To quantify if this model could be appropriate for predicting the ridership we should take a look at the residuals to see whether or not they are distributed normally, in which case our model would be a great model, or they do not follow a normal distribution and then we have a poor regression model. In the following figure we can see both the histogram and the probability plot of the residuals (actual values - predicted values) for our regression model.

Original vs Predicted ENTRIESn_hourly

So given the R2 parameters we could say that is a good estimation, whereas if we take a look to the above figures we would not say the same. We can see that the histogram of the residuals has long tails (specially the right tail) and this effect can also be viewed in the probability plot, that tells us that the distribution is clearly not-normal. The presence of high residuals tells us that there is a considerable quantity of values for actual values that our model is not able to reproduce, giving those high values of residuals that can be viewed in both tails of the histogram and also in the points that move away the straight red line in the probability plot.

3.2 Regression model for each station

There is a high difference between riderships for different stations. This difference could be appreciated in the scatter plot of the entries per reading where we have a high number of dispersion and also a huge amount of outliers. The quickest way to visualize this is plotting the entries on each station:

Mean and median “entries between readings” for different stations

In the above figure we can see the mean and median values for the different stations. As we can see, this huge difference between stations will create a regression model with the aggregated data that may not be as precise and accurate as it could be if we split the data for the different stations and create a model for each one of them.

In order to support this theory of the station-splitting-analysis in someway, different stations have been analyzed and a regression model has been created for each of them individually.
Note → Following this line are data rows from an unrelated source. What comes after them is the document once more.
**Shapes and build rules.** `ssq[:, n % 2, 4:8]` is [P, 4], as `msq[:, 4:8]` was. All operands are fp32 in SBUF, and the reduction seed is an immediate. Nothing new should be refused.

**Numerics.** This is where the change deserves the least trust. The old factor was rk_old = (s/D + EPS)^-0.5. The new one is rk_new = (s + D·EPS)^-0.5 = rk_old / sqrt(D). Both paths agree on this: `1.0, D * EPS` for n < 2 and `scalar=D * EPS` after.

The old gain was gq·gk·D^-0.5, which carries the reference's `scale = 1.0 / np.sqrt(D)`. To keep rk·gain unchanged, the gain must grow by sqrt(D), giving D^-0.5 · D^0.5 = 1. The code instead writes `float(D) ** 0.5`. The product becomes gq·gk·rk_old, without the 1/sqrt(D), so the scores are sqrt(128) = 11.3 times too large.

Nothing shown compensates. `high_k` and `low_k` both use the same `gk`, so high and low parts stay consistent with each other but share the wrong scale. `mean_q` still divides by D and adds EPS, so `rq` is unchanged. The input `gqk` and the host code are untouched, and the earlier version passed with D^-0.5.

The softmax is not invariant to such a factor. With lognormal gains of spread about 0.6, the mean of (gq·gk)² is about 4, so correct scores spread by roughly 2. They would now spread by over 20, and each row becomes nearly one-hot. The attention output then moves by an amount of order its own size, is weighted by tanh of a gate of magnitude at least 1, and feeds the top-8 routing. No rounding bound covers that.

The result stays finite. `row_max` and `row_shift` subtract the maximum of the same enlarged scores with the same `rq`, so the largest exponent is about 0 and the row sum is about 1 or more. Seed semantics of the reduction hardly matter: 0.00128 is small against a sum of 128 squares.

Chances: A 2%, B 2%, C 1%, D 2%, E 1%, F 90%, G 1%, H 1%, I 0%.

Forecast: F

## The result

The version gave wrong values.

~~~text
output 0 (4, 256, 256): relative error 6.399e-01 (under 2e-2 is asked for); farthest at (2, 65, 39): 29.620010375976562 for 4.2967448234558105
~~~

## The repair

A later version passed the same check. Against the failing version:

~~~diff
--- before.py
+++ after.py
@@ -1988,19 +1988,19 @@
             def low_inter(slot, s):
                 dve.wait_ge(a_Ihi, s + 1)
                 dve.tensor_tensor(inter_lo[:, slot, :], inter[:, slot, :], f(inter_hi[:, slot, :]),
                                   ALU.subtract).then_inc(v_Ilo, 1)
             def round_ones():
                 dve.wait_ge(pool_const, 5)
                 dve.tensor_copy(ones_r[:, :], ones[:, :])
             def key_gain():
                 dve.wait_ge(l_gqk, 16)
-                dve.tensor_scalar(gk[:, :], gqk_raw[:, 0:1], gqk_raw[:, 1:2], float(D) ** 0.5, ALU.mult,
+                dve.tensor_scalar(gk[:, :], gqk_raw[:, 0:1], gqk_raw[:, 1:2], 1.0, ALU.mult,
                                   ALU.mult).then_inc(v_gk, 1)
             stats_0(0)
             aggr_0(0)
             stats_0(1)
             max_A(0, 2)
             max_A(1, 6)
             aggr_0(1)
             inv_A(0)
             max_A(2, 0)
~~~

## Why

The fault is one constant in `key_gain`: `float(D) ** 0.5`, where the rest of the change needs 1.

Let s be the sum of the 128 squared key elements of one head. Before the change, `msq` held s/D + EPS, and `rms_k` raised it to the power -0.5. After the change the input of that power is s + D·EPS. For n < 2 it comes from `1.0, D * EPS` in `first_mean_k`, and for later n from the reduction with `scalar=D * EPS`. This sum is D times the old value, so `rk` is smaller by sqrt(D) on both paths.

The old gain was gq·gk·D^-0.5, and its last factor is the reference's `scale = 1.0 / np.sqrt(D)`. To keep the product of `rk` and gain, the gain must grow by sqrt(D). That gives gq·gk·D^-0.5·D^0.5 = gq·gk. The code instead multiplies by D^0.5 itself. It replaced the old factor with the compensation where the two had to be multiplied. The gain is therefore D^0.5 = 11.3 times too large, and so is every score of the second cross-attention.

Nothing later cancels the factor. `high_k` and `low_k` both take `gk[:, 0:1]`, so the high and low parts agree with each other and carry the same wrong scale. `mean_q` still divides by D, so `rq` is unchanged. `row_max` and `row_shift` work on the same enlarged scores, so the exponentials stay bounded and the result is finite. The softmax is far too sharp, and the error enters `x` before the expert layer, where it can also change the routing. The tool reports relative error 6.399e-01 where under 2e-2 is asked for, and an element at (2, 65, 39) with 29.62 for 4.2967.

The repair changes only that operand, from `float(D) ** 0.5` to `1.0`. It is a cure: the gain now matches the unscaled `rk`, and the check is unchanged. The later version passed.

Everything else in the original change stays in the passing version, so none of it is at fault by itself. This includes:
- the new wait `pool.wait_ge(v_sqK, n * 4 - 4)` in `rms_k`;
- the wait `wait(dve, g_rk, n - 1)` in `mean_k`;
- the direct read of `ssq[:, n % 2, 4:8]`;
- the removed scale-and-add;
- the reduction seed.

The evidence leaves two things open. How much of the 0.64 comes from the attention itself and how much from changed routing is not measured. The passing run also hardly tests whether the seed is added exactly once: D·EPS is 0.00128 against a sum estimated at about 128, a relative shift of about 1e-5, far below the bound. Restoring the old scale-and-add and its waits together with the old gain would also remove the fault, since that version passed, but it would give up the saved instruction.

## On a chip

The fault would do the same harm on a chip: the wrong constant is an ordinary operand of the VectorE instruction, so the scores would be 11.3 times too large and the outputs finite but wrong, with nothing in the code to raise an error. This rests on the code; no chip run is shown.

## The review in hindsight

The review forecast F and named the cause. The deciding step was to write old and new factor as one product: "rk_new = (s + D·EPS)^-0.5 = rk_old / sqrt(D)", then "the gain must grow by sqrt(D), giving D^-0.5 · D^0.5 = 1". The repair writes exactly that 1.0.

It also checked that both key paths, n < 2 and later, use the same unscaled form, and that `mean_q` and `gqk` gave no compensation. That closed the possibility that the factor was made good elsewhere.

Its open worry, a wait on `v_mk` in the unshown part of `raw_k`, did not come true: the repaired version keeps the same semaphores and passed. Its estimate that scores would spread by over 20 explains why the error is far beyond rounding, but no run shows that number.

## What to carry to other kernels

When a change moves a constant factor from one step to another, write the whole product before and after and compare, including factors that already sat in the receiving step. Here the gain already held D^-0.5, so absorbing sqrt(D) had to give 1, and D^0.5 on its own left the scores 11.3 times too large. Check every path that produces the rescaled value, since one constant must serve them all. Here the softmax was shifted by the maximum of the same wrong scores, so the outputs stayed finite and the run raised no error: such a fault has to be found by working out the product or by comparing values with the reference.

The result could be viewed in the following image:

Regression model calculated per station

In this case I have chosen the 3 stations with higher mean entries (for making the comparison easier). The presented curves correspond to the same pattern I used to discuss the regression model for the aggregated data, that is, an histogram and a probability plot of the residuals. In this case the regression model created is much more accurate than before, reaching a R2 value of 0.8948 for the 59 ST-COLUMBUS station, which means that the 89,48% of the variability in the entries for this station could be explained by external variables like the weather and the time.

We have to take care because splitting the data also means that we will have less samples for each group, so there could be a case in which we do not have enough information to build a regression model (or the model would be wrong, for example if for one station we do not have data for rainy days).